#### [Brief]
Return exactly the lines below, starting with the one that has "The opposite direction" and going on through the one that has "The DVE write of".

#### [Records shown]
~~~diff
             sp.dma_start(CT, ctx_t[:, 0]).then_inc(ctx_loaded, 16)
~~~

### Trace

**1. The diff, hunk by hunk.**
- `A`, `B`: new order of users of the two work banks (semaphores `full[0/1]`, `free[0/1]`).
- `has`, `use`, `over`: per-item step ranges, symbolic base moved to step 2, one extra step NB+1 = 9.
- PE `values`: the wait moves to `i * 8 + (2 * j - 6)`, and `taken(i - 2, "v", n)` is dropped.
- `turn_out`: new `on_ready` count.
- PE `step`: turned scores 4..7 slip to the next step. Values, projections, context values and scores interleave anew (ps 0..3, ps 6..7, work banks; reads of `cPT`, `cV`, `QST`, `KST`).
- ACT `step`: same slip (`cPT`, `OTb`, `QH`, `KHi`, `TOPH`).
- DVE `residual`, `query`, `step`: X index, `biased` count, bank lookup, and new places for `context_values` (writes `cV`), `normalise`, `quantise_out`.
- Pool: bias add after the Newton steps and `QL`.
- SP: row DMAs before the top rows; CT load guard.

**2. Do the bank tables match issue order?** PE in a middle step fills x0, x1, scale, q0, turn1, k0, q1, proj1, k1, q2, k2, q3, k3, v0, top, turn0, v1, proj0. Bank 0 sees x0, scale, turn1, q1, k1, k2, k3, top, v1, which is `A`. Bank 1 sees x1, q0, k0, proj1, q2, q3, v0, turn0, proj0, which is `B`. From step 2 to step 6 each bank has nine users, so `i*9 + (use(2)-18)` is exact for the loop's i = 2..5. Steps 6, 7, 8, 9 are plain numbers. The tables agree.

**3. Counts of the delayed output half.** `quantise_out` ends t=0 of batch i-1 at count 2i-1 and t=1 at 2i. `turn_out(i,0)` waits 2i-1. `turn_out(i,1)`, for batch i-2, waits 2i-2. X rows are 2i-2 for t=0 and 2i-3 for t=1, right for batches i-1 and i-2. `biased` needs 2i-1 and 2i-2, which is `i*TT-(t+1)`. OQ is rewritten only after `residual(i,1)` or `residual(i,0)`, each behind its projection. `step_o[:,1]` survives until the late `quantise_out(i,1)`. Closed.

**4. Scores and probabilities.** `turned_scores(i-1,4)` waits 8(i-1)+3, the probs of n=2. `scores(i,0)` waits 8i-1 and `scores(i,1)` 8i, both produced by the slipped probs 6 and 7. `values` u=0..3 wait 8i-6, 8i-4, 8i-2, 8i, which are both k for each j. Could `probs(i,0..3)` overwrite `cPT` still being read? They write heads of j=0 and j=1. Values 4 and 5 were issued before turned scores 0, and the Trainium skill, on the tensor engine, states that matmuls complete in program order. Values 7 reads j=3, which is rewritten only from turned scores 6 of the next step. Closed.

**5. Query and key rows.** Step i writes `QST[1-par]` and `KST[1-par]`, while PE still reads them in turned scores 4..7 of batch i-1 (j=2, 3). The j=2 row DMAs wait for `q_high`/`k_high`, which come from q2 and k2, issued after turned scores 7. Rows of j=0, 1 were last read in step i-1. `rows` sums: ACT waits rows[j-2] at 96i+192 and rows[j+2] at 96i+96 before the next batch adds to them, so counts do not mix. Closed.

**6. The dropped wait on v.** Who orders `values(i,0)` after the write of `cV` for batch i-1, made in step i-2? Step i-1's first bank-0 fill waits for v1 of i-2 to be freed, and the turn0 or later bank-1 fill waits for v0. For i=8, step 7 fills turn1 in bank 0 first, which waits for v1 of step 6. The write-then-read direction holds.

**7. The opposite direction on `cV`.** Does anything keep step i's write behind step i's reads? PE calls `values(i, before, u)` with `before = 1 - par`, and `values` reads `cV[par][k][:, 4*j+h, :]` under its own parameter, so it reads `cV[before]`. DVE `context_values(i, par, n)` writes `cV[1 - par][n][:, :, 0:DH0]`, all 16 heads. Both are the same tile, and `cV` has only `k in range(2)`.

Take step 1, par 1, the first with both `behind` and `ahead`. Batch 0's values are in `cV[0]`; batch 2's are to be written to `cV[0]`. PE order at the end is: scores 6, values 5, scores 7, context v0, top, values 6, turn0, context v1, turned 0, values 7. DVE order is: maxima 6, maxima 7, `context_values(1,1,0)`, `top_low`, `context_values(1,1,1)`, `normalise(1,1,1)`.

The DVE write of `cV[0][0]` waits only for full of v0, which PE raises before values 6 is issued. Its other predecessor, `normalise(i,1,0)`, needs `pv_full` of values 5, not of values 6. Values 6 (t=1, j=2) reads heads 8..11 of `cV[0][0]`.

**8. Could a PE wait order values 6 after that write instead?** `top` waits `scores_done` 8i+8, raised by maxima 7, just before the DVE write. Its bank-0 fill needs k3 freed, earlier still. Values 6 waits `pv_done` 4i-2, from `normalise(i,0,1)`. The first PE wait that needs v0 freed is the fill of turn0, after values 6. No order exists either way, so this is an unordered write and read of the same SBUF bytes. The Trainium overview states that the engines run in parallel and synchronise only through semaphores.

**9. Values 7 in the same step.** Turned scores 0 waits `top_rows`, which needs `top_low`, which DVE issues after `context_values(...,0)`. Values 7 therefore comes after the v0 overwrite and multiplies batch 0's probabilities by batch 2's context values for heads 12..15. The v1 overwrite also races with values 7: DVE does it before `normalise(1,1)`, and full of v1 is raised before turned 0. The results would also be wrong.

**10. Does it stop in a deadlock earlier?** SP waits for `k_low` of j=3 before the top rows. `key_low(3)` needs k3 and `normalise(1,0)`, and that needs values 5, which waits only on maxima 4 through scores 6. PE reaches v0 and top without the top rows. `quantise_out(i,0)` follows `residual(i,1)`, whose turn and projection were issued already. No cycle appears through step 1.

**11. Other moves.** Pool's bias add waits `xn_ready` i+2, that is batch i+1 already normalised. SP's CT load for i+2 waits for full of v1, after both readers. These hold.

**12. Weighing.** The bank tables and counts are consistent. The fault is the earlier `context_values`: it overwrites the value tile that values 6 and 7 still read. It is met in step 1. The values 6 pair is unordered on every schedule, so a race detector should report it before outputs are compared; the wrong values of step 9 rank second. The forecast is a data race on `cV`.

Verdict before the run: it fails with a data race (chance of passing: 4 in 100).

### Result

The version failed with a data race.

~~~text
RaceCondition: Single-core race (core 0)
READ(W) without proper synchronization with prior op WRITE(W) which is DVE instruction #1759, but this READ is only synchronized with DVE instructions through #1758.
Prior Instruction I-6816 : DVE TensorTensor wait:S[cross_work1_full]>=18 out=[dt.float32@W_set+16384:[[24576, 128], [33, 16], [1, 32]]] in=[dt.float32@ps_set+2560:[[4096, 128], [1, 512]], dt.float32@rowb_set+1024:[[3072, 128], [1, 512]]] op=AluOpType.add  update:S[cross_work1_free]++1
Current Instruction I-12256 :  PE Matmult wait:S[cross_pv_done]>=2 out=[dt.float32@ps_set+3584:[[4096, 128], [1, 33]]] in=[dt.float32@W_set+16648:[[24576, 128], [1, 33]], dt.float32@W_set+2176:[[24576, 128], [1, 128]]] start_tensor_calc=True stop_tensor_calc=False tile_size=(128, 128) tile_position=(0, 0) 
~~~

#### [Task answer]
**7. The opposite direction on `cV`.** Does anything keep step i's write behind step i's reads? PE calls `values(i, before, u)` with `before = 1 - par`, and `values` reads `cV[par][k][:, 4*j+h, :]` under its own parameter, so it reads `cV[before]`. DVE `context_values(i, par, n)` writes `cV[1 - par][n][:, :, 0:DH0]`, all 16 heads. Both are the same tile, and `cV` has only `k in range(2)`.

Take step 1, par 1, the first with both `behind` and `ahead`. Batch 0's values are in `cV[0]`; batch 2's are to be written to `cV[0]`. PE order at the end is: scores 6, values 5, scores 7, context v0, top, values 6, turn0, context v1, turned 0, values 7. DVE order is: maxima 6, maxima 7, `context_values(1,1,0)`, `top_low`, `context_values(1,1,1)`, `normalise(1,1,1)`.

The DVE write of `cV[0][0]` waits only for full of v0, which PE raises before values 6 is issued. Its other predecessor, `normalise(i,1,0)`, needs `pv_full` of values 5, not of values 6. Values 6 (t=1, j=2) reads heads 8..11 of `cV[0][0]`.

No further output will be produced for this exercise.